Tes harus tersedia secara global – termasuk di negara-negara berpendapatan rendah dan menengah – dan diprioritaskan pada populasi di mana ada kemungkinan paparan manusia terhadap virus, seperti peternakan atau klinik veteriner.
Memperluas pemantauan populasi burung dan hewan, melatih personil secara efektif, menyederhanakan mekanisme pelaporan, dan memanfaatkan teknologi mutakhir seperti kecerdasan buatan untuk analisis yang cepat semuanya harus menjadi prioritas bagi pemerintah. Juga harus ada insentif untuk mendorong populasi yang berisiko, saat ini mereka yang bekerja dengan hewan yang mungkin sakit, untuk melakukan pengujian.
Kolaborasi berkelanjutan yang efektif dalam pengembangan dan berbagi pengobatan dan vaksin sama pentingnya.
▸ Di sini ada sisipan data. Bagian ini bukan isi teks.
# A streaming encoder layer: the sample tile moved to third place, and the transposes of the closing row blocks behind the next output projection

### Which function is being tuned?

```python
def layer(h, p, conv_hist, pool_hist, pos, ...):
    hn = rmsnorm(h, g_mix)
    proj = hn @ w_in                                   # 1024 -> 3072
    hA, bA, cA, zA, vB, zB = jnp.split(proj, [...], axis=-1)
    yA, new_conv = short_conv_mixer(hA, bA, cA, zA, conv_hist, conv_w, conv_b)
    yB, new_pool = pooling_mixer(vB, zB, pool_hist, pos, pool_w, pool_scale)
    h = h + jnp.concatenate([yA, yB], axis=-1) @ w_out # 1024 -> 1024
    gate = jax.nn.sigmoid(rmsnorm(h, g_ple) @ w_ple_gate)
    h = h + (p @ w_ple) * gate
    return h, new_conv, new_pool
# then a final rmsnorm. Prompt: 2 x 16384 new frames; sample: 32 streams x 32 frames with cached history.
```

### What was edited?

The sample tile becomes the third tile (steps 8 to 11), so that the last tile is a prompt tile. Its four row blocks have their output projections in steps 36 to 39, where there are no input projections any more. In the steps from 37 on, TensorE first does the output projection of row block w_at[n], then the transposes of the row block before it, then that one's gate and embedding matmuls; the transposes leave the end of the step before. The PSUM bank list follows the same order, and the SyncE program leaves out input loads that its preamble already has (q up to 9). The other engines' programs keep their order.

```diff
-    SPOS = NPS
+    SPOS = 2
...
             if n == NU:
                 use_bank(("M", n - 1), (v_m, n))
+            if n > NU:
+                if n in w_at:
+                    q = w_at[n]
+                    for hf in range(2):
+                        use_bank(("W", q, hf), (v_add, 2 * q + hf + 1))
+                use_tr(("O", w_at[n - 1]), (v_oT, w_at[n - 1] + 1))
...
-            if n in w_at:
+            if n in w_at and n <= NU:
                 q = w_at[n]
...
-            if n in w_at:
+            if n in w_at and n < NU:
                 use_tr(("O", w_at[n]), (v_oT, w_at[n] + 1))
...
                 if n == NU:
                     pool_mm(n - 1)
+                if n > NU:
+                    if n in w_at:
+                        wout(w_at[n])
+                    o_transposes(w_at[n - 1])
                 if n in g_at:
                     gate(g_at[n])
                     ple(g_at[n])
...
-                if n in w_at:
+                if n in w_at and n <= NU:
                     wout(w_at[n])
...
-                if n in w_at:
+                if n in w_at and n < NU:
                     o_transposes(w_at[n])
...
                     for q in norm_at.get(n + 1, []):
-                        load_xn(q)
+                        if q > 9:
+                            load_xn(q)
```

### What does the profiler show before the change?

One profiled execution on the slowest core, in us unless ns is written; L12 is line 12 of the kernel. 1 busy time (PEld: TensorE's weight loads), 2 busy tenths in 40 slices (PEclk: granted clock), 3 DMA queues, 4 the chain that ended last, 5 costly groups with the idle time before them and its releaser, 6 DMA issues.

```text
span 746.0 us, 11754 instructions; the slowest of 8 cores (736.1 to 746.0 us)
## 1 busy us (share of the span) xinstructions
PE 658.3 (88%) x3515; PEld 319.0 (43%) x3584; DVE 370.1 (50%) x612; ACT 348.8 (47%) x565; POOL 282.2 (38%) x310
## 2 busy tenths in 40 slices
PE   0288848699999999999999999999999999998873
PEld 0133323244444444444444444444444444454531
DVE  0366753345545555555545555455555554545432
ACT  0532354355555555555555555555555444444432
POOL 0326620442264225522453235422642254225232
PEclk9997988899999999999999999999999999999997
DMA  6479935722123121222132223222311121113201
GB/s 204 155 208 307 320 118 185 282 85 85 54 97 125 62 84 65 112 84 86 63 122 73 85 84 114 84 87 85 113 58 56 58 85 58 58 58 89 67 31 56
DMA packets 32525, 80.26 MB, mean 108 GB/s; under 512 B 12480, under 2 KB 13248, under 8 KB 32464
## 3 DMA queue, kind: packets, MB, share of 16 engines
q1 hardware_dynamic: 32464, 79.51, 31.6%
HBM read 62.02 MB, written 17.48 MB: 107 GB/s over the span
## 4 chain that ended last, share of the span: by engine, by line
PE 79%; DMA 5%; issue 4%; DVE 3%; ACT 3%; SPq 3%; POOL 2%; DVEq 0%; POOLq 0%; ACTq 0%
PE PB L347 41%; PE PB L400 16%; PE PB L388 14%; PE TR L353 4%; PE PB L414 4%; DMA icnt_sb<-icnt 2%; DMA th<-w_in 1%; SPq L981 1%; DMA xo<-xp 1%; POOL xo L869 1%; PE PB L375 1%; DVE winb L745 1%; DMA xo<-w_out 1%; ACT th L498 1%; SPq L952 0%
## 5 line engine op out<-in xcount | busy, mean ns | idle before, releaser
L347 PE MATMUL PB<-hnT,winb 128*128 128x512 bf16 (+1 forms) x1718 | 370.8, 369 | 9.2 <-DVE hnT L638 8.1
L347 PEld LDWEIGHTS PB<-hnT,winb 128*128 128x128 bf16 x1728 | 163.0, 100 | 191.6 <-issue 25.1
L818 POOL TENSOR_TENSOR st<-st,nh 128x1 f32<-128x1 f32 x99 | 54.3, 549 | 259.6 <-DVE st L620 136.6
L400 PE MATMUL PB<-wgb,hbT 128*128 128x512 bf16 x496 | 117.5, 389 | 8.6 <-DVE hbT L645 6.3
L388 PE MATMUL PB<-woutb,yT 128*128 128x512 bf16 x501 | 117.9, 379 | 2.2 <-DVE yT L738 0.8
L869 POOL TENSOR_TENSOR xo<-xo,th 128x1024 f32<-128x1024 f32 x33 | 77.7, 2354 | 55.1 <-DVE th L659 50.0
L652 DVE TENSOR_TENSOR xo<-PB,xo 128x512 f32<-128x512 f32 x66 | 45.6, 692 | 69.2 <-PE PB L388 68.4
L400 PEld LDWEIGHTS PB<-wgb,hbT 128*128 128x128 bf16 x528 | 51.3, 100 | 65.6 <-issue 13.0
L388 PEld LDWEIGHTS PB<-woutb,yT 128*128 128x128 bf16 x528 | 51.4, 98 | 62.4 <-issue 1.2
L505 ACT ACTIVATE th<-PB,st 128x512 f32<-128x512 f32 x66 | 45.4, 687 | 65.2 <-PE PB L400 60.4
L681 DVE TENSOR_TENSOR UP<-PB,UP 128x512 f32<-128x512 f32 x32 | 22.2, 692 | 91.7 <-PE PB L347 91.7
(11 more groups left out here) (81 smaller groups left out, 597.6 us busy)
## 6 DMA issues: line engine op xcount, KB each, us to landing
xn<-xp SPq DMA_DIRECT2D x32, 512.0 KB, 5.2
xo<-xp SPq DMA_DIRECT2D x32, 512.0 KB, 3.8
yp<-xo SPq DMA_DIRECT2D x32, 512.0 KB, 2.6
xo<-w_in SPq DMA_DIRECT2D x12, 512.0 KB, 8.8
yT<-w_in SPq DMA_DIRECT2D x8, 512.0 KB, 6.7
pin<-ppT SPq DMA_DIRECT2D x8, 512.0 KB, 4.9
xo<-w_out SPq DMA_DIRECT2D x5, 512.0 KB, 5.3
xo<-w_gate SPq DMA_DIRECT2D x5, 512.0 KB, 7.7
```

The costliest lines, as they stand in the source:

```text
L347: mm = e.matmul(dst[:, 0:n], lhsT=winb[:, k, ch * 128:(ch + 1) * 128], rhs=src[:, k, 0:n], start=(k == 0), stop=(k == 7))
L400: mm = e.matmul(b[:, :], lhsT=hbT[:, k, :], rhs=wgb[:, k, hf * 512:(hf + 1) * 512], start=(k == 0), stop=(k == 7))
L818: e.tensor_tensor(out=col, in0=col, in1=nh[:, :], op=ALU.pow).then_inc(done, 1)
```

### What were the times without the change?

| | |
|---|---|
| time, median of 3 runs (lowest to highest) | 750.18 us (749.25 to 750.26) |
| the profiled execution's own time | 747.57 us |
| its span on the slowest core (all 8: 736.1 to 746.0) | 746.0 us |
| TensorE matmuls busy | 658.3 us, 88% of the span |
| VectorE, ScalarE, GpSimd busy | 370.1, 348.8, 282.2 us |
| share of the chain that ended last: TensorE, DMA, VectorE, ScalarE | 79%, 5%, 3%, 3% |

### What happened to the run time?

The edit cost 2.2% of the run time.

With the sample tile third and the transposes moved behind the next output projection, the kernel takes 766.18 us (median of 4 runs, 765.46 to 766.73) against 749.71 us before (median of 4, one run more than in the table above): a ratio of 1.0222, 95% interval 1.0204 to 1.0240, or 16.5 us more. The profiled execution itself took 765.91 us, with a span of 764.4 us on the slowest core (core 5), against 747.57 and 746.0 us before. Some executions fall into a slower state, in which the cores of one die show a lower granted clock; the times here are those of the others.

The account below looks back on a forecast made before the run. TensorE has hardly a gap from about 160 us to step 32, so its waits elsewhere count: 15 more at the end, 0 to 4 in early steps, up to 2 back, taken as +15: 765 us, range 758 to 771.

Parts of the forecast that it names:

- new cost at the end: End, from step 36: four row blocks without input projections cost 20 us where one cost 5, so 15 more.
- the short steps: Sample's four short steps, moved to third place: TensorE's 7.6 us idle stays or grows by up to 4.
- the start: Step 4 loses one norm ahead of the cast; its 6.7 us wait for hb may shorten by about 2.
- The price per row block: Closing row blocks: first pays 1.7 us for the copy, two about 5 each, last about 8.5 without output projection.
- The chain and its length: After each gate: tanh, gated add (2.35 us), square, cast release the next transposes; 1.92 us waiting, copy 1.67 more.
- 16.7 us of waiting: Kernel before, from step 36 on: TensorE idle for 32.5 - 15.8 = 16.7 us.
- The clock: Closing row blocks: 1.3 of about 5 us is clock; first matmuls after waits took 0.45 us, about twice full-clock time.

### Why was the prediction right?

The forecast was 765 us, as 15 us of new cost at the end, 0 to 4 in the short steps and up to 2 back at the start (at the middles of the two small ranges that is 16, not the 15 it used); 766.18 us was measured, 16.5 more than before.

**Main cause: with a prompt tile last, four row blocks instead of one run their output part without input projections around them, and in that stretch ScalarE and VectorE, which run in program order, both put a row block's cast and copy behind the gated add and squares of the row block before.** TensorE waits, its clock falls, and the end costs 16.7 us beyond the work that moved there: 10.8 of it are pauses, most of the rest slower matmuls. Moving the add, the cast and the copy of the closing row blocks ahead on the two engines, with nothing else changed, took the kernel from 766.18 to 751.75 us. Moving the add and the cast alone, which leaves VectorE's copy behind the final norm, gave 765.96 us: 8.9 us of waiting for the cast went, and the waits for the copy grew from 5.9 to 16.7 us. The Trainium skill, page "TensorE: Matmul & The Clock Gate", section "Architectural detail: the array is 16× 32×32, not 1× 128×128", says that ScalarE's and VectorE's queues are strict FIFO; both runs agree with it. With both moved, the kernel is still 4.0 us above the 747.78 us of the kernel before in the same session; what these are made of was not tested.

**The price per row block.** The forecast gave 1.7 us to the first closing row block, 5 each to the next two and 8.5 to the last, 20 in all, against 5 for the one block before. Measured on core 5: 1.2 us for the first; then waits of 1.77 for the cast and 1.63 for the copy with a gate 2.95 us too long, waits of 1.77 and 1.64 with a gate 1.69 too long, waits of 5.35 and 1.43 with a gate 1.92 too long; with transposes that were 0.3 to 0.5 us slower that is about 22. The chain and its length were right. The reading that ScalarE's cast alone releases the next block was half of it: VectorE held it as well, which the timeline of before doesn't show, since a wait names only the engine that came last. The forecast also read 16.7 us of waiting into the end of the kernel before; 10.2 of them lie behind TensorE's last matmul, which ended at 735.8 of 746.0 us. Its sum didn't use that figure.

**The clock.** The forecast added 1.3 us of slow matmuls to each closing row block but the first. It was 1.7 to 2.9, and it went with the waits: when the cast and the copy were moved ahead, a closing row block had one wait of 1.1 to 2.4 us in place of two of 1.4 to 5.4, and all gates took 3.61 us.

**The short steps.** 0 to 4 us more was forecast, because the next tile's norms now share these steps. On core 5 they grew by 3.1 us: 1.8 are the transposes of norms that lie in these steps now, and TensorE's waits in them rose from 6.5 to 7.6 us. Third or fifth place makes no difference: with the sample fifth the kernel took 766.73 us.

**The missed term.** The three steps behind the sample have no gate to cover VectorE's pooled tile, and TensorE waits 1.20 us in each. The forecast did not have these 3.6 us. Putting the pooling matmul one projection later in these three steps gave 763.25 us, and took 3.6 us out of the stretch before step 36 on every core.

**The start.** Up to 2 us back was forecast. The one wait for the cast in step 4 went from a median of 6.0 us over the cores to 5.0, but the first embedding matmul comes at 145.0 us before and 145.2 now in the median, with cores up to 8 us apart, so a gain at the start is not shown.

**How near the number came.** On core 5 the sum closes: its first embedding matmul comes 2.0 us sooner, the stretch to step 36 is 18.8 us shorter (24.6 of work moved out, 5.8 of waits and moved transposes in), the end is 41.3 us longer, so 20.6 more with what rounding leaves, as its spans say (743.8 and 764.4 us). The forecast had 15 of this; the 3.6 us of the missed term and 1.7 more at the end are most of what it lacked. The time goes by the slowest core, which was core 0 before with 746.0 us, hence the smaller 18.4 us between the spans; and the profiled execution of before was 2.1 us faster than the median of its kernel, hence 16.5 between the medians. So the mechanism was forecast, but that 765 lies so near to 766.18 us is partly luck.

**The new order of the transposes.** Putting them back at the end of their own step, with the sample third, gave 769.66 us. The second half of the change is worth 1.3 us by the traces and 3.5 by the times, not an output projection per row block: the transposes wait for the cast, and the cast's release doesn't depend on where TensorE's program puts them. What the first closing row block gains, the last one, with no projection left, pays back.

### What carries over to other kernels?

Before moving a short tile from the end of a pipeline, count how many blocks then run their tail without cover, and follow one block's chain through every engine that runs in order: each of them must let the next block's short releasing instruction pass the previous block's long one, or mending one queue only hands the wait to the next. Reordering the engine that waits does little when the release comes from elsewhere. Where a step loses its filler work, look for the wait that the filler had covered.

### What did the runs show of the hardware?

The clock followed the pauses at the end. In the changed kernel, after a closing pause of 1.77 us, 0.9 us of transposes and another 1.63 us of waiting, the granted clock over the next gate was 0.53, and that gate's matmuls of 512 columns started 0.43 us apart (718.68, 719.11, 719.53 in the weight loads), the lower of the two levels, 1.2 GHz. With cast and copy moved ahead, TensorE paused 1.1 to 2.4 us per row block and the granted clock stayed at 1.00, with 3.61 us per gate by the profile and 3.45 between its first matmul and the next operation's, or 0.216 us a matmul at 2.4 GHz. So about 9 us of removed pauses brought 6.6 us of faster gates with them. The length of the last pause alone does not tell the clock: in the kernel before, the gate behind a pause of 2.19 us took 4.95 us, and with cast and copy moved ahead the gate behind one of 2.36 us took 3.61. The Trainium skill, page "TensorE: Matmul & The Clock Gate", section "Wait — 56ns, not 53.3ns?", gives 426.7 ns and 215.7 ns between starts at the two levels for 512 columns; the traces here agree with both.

Kemitraan, seperti Akses ke Akselerator Alat COVID-19 – yang melibatkan pemimpin kesehatan dari Organisasi Kesehatan Dunia; Yayasan Inovasi Pencegahan dan Diagnostik Baru (FIND); Gavi, Aliansi Vaksin; dan Koalisi Inovasi Persiapan Epidemik (CEPI) – harus digunakan untuk mendorong pemerintah dan grup farmasi untuk memastikan produksi kontra tindakan kesehatan berbagai skala dan bahwa mereka tersedia untuk semua negara.
Ini bukanlah amal, ini adalah investasi dalam kesehatan publik global untuk memastikan kita semua terlindungi. Tidak ada negara yang dapat menghentikan pandemi sendirian.
Lebih dari sejuta nyawa mungkin telah hilang selama COVID-19 karena ketidakadilan. Kita perlu memastikan hal ini tidak terjadi lagi. Harus ada fokus untuk membantu negara-negara berpendapatan rendah dan menengah untuk mendapatkan akses ke semua langkah pem containment yang diperlukan untuk mengatasi pandemi berikutnya.
Tindakan diperlukan sekarang, saat transmisi manusia ke manusia masih belum terdeteksi, sehingga jika dan ketika terjadi, respons global koordinat yang cepat terhadap H5N1 dapat diterapkan.
Kasus-kasus baru di Colorado tidak menunjukkan bahwa dunia akan segera berakhir, namun merupakan sinyal yang patut dipertimbangkan. Sementara AS dan negara-negara Barat lainnya dapat mengambil langkah-langkah, negara-negara miskin yang tidak memiliki sumber daya atau akses ke teknologi tidak bisa.
Situasi yang tidak seimbang ini bukan hanya mengancam keamanan kesehatan nasional tetapi juga menghambat kemampuan dunia untuk mencegah pandemi H5N1 jika nanti muncul. Pemimpin global harus mengakui keterkaitan sistem kesehatan dan berkomitmen untuk mendistribusikan sumber daya dengan adil.
Jika H5N1 mulai menyebar dari manusia ke manusia dan kita tidak siap untuk itu, kita akan membayar harga yang sangat berat dalam hal nyawa manusia dan mata pencaharian.
Pandangan yang terungkap dalam artikel ini adalah pendapat penulis sendiri dan tidak selalu mencerminkan sikap editorial Al Jazeera.